We can use visualization to explore these results. If we had not set keep_reps = TRUE, we would only have the intervals themselves and could a plot such as this one
youtube_intervals %>%
mutate(
term = str_remove(term, "TRUE"),
term = fct_reorder(term, .estimate)
) %>%
ggplot(aes(.estimate, term)) +
geom_vline(xintercept = 0, size = 1.5, lty = 2, color = 'gray80') +
geom_errorbarh(aes(xmin = .lower, xmax = .upper),
size = 1.5, alpha = 0.5, color = 'midnightblue') +
geom_point(size = 3, alpha = 0.5, color = 'midnightblue') +
labs(
x = 'Increase in year for each commercial characteristic',
y = NULL
)
Since we did keep the individual replicates, we can look at the distributions.

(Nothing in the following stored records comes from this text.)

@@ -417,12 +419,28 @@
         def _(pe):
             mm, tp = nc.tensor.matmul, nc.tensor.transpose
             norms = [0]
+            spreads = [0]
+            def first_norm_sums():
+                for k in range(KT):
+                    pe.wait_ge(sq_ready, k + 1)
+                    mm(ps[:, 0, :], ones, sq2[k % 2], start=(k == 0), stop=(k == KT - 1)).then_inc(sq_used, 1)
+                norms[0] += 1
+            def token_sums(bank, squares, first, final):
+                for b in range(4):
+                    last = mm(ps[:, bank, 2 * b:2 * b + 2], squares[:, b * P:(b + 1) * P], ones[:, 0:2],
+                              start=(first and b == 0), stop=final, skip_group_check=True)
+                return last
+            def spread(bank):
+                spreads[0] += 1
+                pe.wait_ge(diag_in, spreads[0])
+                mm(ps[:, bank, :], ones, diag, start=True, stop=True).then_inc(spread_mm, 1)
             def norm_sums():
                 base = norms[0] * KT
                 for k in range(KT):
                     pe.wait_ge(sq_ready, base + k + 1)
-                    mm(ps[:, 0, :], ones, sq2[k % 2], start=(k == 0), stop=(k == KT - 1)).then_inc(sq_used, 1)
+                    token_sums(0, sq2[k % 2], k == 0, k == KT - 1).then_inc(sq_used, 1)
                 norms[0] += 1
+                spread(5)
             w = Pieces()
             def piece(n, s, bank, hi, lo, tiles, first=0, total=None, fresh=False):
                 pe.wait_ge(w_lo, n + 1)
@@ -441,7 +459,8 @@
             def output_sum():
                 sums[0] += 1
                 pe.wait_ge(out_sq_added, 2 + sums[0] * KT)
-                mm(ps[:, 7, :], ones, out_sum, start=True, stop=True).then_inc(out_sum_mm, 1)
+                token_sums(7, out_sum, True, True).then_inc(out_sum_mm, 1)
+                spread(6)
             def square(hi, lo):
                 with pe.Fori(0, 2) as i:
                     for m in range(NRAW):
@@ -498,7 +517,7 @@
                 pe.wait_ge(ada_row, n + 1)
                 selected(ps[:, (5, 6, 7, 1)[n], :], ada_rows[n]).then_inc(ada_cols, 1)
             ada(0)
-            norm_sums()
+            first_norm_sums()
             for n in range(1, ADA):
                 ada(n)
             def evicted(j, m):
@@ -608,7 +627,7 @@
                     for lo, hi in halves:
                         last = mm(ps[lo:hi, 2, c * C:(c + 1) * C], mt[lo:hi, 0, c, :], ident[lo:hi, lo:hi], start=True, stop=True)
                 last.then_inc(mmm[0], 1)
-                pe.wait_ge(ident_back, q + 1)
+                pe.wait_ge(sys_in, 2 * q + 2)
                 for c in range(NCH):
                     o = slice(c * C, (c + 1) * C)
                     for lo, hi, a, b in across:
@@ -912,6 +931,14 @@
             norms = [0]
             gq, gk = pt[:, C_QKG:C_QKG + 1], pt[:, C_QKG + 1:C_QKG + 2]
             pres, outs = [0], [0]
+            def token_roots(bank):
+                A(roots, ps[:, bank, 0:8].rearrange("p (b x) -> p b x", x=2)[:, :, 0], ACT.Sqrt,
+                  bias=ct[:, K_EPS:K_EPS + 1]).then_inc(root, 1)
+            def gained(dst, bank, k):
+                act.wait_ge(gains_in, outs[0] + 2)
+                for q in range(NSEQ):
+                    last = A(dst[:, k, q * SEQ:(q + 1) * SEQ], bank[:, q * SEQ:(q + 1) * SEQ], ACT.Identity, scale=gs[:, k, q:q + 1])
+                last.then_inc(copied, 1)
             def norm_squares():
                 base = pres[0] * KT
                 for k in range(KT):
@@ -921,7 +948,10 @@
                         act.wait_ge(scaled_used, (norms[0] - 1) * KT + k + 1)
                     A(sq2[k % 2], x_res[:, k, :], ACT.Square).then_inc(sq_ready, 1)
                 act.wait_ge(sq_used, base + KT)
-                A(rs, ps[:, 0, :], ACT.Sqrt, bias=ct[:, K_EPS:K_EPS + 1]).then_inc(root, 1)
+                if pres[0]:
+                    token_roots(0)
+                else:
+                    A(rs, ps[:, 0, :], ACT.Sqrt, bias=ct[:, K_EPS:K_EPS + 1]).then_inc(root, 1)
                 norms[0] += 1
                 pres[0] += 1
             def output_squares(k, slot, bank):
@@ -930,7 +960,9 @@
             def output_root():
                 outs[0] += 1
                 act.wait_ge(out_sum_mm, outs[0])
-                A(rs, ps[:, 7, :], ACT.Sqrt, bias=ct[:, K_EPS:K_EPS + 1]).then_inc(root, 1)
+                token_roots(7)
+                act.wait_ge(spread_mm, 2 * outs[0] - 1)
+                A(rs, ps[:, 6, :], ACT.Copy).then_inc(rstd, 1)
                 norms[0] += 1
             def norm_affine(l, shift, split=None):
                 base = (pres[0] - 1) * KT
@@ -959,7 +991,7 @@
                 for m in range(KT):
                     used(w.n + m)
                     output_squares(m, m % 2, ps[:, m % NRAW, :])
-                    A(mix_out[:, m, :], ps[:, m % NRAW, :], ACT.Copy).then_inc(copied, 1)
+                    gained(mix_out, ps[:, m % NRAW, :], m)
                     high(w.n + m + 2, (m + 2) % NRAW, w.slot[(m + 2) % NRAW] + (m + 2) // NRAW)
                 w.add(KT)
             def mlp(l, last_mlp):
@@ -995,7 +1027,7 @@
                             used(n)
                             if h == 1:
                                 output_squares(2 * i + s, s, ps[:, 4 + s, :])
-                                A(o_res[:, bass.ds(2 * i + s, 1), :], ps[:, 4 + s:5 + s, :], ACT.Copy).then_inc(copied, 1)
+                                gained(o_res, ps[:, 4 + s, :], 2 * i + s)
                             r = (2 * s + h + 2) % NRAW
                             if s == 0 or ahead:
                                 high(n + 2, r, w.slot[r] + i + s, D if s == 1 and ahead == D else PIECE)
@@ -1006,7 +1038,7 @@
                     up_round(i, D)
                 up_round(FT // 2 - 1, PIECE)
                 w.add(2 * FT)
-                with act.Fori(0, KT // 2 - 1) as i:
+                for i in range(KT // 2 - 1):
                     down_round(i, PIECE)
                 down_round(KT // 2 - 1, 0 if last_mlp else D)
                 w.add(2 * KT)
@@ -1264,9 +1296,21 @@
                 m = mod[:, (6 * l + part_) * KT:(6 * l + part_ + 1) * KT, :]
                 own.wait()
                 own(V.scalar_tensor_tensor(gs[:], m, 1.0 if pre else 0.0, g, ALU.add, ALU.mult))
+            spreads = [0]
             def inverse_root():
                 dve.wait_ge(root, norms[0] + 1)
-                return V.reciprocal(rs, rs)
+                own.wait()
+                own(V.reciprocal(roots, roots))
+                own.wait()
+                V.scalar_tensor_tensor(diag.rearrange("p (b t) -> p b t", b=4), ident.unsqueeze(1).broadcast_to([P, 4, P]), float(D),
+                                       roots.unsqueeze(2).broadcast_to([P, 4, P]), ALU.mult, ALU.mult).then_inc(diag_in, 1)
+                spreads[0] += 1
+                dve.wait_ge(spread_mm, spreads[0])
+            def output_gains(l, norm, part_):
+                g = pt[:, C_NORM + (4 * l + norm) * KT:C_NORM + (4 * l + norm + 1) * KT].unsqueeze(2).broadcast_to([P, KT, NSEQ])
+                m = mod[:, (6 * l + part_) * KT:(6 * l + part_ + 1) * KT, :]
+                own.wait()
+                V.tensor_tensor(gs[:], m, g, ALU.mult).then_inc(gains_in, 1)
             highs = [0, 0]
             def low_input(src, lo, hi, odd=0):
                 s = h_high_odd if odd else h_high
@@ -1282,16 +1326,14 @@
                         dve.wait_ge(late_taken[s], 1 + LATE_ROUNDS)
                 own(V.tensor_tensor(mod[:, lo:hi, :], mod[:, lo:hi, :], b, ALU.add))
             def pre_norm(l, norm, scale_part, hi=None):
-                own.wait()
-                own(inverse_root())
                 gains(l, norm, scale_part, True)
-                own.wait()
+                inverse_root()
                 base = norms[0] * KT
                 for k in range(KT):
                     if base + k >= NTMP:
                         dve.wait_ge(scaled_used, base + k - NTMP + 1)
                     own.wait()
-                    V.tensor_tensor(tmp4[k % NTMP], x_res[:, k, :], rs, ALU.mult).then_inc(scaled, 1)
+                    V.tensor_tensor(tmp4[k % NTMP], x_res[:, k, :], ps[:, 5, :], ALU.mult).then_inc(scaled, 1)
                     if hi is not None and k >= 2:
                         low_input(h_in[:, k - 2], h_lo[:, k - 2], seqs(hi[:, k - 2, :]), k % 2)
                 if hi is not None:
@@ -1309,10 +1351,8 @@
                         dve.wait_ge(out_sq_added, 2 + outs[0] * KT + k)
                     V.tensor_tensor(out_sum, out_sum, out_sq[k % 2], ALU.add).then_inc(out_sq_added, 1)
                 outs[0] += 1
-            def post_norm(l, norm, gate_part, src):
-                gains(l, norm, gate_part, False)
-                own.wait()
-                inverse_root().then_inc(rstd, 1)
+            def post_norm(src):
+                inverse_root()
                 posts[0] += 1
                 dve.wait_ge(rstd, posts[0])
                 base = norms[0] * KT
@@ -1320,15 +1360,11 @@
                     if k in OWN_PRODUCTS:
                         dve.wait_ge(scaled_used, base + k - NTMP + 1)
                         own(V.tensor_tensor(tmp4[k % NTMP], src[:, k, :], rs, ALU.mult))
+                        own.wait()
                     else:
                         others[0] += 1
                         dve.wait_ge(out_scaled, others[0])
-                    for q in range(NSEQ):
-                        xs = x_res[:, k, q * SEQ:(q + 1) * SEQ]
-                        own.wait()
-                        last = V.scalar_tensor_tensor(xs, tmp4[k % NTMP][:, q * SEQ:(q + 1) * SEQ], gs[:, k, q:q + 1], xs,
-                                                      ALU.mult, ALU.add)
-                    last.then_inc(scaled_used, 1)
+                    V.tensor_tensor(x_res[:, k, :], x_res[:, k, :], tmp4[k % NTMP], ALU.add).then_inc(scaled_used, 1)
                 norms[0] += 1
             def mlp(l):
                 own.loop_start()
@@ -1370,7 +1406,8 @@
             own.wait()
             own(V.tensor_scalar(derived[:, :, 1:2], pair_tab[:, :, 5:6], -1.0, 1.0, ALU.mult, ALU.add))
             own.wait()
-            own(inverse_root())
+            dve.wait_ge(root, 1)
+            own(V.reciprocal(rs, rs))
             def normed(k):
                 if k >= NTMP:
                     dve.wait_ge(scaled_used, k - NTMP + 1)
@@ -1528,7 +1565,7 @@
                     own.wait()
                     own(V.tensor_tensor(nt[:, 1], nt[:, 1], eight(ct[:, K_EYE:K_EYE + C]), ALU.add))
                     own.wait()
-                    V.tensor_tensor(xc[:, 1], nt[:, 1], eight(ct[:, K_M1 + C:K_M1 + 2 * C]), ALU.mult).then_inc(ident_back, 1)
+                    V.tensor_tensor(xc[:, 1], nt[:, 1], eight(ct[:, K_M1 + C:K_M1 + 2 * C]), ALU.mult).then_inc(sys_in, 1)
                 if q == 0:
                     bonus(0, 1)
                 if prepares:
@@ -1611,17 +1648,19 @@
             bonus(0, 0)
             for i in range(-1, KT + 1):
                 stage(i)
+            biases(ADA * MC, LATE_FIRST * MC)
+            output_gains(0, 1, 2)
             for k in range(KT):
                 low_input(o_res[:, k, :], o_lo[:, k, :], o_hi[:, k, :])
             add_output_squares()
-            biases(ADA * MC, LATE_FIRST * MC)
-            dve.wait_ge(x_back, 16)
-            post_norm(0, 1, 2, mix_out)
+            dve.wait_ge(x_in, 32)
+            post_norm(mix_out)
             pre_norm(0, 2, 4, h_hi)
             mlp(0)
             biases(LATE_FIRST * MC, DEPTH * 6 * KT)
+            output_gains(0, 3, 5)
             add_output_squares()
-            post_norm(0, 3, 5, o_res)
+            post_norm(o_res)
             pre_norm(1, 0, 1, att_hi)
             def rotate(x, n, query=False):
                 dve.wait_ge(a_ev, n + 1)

boot_models %>% unnest(coef) %>%
filter(term != '(Intercept)') %>%
mutate(
term = str_remove(term, "TRUE"),
term = fct_reorder(term, estimate)
) %>%
ggplot(aes(estimate, fill = term)) +
geom_vline(xintercept = 0, size = 1.5, lty = 2, color = 'gray50')+
geom_histogram(alpha = 0.8, show.legend = FALSE) +
facet_wrap(vars(term))
## `stat_bin()` using `bins = 30`. Pick better value with `binwidth`.